Rona nie było, Seamus i Dean już spali, natomiast Neville wyglądał, jakby czekał na Harry'ego.
- Hej, Harry. Możemy porozmawiać? - zapytał.
- Teraz?
- Dobrze by było. - odparł.
- Jasne. - Harry podszedł do Gryfona i usiadł obok niego na łóżku Neville'a.
Longbottom rozejrzał się po dormitorium i rzucił kilka zaklęć za pomocą swojej różdżki. Harry niewerbalnie również dodał kilka, zanim ponownie schował różdżkę pod rękaw.
- Co się dokładnie stało na cmentarzu, Harry? - zapytał cicho chłopak.

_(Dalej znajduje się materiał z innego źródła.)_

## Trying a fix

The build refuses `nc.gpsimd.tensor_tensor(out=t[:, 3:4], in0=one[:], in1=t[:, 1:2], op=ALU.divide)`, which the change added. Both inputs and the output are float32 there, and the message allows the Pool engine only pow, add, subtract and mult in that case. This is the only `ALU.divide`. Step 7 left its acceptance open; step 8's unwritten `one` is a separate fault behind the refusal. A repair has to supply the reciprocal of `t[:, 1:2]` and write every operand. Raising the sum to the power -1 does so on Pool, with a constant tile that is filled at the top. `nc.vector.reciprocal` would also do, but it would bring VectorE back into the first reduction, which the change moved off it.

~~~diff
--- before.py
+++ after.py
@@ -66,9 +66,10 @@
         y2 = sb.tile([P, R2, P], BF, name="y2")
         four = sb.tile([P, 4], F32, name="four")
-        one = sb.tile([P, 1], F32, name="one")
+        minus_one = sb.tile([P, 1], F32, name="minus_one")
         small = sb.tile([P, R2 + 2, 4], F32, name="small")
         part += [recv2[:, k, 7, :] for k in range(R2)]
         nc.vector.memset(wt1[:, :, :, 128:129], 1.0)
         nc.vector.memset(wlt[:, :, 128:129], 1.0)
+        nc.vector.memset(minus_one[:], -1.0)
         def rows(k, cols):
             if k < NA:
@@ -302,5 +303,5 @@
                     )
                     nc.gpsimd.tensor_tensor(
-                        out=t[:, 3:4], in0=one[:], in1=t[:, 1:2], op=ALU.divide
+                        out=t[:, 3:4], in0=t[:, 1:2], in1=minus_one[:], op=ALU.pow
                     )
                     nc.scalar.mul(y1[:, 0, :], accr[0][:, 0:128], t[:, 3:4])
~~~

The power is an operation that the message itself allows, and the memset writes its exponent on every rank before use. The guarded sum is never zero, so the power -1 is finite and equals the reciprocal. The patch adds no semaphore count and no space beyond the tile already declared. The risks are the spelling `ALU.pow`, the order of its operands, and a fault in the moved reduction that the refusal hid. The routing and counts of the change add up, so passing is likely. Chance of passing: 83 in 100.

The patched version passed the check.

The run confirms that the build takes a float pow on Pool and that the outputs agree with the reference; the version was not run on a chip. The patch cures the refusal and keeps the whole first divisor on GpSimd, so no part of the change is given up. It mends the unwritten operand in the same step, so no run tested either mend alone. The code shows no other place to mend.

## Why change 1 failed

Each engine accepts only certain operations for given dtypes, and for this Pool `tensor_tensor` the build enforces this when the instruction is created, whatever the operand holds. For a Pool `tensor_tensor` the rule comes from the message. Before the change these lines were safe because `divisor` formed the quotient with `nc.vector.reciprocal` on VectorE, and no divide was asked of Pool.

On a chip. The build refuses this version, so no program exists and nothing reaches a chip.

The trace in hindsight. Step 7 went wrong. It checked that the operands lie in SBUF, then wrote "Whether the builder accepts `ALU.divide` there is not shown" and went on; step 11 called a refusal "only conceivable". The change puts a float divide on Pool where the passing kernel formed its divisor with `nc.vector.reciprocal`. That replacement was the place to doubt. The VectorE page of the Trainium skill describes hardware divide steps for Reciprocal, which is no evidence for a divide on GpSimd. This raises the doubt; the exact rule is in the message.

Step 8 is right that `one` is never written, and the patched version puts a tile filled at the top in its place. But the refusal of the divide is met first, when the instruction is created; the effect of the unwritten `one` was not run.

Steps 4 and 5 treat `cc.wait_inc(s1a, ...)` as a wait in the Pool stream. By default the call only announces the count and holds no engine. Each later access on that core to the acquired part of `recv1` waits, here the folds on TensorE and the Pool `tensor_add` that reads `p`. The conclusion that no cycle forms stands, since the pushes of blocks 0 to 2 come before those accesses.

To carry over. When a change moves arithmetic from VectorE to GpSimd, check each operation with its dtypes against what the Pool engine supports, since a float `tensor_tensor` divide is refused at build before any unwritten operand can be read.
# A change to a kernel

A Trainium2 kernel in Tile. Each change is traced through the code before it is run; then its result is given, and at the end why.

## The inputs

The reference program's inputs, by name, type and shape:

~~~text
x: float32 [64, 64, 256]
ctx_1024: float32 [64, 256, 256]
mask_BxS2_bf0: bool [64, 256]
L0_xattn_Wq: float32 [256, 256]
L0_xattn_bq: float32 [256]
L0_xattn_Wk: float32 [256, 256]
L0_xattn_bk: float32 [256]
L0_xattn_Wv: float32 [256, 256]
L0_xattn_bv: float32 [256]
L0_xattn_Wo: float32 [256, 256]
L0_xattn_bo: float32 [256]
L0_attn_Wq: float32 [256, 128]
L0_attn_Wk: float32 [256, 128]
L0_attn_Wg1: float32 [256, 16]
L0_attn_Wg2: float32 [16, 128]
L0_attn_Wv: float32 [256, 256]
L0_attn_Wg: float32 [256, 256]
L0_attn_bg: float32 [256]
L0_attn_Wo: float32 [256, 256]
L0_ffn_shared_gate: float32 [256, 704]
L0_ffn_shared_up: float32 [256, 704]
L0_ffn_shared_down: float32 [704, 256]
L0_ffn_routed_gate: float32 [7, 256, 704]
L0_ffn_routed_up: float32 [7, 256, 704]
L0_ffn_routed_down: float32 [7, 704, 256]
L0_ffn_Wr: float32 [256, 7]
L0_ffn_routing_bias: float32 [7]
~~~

- Puchar był świstoklikiem. - zaczął Harry. - Złapałem go razem z Cedrikiem. - skrzywił się prawie niewidocznie, choć nie umknęło to uwadze Neville'a. - Teleportował nas na cmentarz, gdzie był Glizdogon i szczur pomógł odrodzić się Voldemortowi. No i w międzyczasie zabił Diggory'ego. - Neville wzdrygnął się na imię jego ojca.
- Co dalej? - Harry spojrzał na niego z wahaniem w oczach. - Potem zaczęliśmy pojedynek i udało mi się złapać puchar, który zabrał nas przed labirynt.
- Nie kłamiesz, Harry? - zapytał nadzwyczaj spokojnie Gryfon.
- Nie. - zaprzeczył, może nieco za szybko. Neville rozejrzał się po dormitorium, jakby ktoś miał ich obserwować. Kiedy nikogo nie zauważył, zwrócił się ponownie do Harry'ego.
- Wiesz coś o władcach żywiołów? - Harry zamarł.